Writing the class this way allows the user to input their own solver, and you can see it prints out the available solvers on your current machine. So to pass in the SCIOPT solver you could do pmed12.solve(solver=pulp.SCIP_CMD()), which again for this problem does find the solution, but takes 5 hours. So here I still stick with CPLEX to just illustrate the new classes functionality:

pmed12.solve(solver=pulp.CPLEX(timeLimit=30*60,msg=True))     # takes around 10 minutes

This prints out a ton of information at the command line that you do not get if you run from within Jupyter notebooks. So for debugging that is much more useful. timeLimit is in seconds, but does not include the presolve phase I believe, so some of these solvers can just get stuck on the presolve forever.

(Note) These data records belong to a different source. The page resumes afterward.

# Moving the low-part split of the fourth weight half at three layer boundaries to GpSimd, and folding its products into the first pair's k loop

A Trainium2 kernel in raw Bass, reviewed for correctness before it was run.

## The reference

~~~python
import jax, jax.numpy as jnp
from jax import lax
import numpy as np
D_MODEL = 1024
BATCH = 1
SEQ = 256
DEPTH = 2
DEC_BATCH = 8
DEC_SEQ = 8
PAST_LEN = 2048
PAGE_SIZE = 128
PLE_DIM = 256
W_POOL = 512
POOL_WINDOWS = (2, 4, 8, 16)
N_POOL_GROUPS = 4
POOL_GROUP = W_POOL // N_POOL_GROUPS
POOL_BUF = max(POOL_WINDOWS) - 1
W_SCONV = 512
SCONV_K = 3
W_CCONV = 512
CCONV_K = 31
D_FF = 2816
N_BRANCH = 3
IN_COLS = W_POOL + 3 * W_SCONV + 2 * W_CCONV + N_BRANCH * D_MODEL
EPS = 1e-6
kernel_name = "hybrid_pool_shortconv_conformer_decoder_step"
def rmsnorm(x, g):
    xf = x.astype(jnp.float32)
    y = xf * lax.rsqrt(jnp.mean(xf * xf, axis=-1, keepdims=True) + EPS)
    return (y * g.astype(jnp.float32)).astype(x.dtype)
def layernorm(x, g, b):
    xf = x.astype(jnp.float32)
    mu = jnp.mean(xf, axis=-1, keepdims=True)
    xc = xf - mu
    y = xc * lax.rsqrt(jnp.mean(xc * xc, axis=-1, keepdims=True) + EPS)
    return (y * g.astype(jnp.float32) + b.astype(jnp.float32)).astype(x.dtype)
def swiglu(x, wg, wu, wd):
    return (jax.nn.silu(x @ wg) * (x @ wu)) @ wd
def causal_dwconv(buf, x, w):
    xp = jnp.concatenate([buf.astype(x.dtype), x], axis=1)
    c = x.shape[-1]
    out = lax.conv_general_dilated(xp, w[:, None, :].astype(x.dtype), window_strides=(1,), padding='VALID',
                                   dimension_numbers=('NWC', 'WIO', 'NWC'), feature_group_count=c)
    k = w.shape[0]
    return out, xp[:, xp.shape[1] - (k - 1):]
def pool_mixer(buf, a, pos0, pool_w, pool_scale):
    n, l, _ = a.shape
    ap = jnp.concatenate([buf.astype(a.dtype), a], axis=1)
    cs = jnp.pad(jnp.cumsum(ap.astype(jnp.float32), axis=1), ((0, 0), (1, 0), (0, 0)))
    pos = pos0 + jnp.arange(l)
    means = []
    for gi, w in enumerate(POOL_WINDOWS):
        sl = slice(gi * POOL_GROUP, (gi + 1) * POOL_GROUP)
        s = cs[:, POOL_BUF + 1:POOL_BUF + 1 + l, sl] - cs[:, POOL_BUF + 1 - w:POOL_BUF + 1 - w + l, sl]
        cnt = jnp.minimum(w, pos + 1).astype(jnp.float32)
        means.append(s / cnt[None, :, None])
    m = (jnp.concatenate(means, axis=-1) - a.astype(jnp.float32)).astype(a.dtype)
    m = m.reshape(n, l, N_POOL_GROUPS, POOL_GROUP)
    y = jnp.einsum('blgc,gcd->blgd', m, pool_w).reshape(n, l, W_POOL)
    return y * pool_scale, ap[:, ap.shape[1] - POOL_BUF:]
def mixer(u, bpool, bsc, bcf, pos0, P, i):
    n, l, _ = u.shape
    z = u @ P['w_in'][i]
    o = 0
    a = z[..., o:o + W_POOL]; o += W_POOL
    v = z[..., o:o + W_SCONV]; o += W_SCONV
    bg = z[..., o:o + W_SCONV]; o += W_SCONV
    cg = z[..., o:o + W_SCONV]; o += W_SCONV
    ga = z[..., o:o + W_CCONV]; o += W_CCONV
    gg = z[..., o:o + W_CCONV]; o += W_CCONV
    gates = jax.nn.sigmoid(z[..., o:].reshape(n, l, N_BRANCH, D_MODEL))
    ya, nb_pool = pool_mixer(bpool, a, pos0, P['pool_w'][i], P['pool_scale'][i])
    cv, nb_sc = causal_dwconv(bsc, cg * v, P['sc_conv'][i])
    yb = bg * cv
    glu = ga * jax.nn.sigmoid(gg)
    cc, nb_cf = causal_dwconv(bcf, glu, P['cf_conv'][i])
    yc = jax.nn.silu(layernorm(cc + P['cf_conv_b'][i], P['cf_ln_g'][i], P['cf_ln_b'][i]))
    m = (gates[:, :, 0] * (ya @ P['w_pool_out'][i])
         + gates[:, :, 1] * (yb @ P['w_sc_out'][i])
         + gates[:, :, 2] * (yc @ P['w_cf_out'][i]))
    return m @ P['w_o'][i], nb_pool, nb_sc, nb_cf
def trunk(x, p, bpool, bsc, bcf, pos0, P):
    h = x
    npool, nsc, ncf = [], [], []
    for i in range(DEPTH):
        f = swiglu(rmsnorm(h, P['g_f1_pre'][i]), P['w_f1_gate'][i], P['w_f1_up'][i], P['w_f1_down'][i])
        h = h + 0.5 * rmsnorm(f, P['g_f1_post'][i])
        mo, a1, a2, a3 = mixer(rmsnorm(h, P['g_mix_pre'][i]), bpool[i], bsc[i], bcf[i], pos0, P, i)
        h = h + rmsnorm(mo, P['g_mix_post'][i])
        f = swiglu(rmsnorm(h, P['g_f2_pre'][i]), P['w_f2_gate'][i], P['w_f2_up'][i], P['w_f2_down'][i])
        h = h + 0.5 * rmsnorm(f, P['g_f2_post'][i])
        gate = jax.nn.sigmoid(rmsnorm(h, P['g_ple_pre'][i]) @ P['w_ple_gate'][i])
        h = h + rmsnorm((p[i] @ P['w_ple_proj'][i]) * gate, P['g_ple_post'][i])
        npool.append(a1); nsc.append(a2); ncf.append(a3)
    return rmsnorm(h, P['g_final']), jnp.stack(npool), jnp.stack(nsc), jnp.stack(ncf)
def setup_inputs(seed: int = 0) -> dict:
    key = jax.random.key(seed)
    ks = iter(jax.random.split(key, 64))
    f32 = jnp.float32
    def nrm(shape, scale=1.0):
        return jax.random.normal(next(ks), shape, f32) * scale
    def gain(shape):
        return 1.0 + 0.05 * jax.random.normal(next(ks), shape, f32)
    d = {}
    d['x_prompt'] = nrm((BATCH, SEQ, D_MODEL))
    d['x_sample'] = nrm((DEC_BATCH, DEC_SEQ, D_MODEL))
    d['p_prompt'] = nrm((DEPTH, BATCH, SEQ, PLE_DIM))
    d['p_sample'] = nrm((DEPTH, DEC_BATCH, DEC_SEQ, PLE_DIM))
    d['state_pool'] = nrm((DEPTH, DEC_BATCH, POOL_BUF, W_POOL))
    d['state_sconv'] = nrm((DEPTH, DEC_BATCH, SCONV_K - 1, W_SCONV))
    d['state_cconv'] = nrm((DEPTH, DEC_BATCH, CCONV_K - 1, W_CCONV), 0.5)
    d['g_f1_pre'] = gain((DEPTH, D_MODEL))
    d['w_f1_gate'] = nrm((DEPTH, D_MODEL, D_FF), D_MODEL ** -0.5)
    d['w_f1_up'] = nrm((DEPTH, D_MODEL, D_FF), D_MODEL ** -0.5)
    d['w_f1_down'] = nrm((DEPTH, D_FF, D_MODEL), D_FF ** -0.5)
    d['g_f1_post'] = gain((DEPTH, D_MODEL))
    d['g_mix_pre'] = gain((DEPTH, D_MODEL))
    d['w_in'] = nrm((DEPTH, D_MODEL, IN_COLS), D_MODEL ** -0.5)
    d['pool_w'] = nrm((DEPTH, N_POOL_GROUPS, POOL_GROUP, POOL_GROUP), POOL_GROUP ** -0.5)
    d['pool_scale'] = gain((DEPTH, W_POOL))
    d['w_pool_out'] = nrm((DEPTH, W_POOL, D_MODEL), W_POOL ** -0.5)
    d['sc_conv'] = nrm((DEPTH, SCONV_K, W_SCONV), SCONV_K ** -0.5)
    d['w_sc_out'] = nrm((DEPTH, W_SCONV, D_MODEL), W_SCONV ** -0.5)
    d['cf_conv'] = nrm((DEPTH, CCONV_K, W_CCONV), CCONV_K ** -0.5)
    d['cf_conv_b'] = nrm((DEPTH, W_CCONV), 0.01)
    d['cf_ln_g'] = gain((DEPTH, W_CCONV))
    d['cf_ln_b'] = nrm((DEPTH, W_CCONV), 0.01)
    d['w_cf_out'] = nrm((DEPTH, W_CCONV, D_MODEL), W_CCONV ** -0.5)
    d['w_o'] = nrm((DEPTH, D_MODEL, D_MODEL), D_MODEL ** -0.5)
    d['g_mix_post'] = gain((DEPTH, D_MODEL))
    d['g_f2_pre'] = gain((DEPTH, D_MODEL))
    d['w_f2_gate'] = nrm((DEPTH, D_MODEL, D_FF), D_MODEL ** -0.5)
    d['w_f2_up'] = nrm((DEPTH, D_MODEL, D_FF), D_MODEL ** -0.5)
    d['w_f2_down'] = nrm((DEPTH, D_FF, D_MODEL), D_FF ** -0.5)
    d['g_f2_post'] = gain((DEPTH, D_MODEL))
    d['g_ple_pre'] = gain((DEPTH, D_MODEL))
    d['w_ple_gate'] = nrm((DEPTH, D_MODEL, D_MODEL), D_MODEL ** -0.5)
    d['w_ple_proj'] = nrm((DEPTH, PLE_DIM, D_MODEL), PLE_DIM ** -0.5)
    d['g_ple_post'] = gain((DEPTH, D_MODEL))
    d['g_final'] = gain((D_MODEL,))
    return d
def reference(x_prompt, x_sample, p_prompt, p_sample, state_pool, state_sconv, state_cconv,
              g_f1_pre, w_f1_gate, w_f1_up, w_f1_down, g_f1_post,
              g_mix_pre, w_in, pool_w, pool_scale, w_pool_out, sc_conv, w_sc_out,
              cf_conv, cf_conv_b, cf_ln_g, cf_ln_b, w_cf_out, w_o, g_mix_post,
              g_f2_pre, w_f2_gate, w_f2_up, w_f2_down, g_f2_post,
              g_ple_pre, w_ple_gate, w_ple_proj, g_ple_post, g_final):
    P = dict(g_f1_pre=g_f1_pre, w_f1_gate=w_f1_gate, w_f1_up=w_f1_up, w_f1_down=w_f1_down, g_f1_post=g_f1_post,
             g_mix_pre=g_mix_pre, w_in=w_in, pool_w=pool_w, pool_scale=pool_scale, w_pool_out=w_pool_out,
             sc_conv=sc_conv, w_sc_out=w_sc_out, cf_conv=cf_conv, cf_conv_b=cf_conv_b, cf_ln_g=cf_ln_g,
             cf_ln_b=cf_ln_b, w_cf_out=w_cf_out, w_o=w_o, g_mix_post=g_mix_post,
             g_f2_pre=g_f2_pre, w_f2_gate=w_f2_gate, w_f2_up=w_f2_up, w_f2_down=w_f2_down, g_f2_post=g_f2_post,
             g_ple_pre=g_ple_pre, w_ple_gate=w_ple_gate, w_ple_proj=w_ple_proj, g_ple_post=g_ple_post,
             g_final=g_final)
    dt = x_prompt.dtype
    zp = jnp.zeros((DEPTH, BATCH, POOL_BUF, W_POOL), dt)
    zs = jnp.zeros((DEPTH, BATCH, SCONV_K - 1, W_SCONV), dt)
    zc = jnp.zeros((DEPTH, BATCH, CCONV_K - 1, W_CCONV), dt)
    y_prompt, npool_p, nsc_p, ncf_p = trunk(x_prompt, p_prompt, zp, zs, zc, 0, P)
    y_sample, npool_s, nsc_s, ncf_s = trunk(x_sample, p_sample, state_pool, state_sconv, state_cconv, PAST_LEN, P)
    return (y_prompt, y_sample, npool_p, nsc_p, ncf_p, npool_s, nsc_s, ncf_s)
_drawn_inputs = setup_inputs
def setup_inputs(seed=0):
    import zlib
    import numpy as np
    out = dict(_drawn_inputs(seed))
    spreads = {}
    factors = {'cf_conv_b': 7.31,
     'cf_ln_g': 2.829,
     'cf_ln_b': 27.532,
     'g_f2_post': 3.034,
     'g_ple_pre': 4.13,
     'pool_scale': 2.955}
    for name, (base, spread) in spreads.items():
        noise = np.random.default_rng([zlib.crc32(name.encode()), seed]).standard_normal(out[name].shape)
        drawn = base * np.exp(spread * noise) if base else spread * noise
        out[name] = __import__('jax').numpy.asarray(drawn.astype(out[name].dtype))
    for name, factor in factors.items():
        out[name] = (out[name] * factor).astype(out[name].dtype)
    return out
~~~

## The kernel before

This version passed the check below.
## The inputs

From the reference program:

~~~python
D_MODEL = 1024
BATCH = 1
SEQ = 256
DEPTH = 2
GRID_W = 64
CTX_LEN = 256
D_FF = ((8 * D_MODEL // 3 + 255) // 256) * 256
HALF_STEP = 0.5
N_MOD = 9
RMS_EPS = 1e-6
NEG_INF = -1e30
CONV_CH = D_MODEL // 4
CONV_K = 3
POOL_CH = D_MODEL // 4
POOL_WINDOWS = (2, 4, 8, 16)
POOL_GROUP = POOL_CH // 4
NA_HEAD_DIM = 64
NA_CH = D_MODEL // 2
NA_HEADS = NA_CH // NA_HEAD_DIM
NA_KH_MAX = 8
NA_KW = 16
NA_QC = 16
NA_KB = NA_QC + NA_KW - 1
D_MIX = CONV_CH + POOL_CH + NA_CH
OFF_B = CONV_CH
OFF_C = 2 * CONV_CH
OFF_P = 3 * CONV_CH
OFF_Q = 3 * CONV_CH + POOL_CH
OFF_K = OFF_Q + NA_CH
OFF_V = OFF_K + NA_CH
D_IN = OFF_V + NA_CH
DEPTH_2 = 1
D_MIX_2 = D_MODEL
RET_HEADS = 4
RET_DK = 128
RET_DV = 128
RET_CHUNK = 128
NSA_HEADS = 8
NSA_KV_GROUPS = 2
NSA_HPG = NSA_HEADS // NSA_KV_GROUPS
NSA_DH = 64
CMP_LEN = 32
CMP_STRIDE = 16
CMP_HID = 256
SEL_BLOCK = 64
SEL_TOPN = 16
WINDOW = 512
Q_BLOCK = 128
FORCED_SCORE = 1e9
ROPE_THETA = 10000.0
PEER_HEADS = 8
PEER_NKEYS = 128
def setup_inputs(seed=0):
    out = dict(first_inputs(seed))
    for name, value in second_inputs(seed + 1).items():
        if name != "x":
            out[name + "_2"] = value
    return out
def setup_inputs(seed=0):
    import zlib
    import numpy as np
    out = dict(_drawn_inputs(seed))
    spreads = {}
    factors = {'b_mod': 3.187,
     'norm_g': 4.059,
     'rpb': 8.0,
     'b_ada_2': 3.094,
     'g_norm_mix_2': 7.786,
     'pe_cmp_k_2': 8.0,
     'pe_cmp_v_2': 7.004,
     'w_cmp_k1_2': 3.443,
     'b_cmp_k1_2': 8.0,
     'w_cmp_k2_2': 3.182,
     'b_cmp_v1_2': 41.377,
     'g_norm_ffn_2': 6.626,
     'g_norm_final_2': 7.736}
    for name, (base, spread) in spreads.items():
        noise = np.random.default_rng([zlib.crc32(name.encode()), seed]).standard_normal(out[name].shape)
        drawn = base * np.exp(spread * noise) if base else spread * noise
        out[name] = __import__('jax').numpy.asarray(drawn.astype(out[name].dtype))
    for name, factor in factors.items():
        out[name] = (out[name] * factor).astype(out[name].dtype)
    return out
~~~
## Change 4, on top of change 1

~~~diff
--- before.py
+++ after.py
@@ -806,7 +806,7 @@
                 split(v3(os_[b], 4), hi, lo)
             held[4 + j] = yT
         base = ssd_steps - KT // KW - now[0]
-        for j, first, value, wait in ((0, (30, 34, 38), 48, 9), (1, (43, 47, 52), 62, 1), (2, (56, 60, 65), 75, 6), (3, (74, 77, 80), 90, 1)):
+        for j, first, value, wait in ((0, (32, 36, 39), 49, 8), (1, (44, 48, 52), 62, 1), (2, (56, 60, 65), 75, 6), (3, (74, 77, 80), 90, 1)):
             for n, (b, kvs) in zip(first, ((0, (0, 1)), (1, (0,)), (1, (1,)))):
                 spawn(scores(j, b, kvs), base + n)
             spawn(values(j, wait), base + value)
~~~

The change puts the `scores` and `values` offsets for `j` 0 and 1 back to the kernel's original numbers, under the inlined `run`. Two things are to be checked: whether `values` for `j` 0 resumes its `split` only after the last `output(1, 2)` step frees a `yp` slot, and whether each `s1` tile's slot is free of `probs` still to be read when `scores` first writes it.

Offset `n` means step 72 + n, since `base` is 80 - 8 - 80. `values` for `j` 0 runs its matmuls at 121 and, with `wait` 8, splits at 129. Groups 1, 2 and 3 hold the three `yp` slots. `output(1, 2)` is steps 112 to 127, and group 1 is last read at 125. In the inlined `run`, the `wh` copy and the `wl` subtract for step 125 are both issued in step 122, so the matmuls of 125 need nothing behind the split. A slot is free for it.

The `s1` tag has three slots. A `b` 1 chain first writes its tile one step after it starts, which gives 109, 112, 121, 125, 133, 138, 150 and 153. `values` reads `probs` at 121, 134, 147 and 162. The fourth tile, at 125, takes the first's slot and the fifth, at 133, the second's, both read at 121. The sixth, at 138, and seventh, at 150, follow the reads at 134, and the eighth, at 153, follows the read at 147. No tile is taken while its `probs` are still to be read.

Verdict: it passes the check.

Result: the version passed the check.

We can look at the results in a nice map if you do have geopandas installed and pass it a geopandas data frame and the key to match it on:

pmed12.map_plot(carr_report, 'PDGrid')

This map shows the new areas and different colors with a thick border, and the source area as a dot with a white outline. So here you can see that we end up having one disconnected area – a subtour in optimization parlance. I have added some methods to deal with this though:

stres = pmed12.collect_subtours()

And you can see that for one of our areas it identified a subtour. I haven’t written this to automatically resolve for subtours due to the potential length of the solving time. So here we can see the subtours have 0 calls in them. You can assign those areas to wherever and it does not change the objective function. So that is what I did in the paper and showed how in the Jupyter notebook at the main page for the github project.

So if you are using a function that takes 5 hours, I would suggest you manually fix these subtours if there is an obvious to the human eye easy solution. But here with the shorter solve time with CPLEX I can rerun the algorithm with a warm start, and it runs even faster (under 5 minutes). The .collect_subtours() method adds subtour constraints into the pulp model, so you just need to redo the solve() method to eliminate that particular subtour (I do not know if this is guaranteed to converge though for all problems).

So here in this data eliminating that one subtour results in a solution with no subtours:

pmed12.solve(solver=pulp.CPLEX_CMD(msg=False,warmStart=True))
stres = pmed12.collect_subtours()

And we can replot the result, which shows it chooses the areas that you would have assigned by eye anyway:

pmed12.map_plot(carr_report, 'PDGrid')

So again for this problem if you have CPLEX I would recommend it (have not tried Gurobi). But at least for this particular dataset SCIOPT was able to solve the problem in 5 hours. So if you are a crime analyst or someone else without academic access to CPLEX you can install the sciopt solver and give that a go for your actual data.

Note that this is based off of results for 325 subareas. So if you have more subareas it will take a longer (and if you have fewer it may be quite a bit shorter).

Setting up the Conda environment

So once you have python installed, you can typically do something like:

pip install pulp

Or via conda:

conda install pyscipopt

I often have trouble though, especially when working with the python geospatial libraries, to install geopandas, fiona, etc. So here what I do is create a new conda environment:

conda create -n linprog
conda activate linprog
conda install -c conda-forge python=3 pip pandas numpy networkx scikit-learn dbfread geopandas glpk pyscipopt pulp

And then you can run the pmedian code above in this environment. I suppose I should turn this into a python package, and I see a bunch of folks anymore are doing docker images as well with their packages in complicated environments. This is actually not that bad, minus geopandas makes things a bit tricky.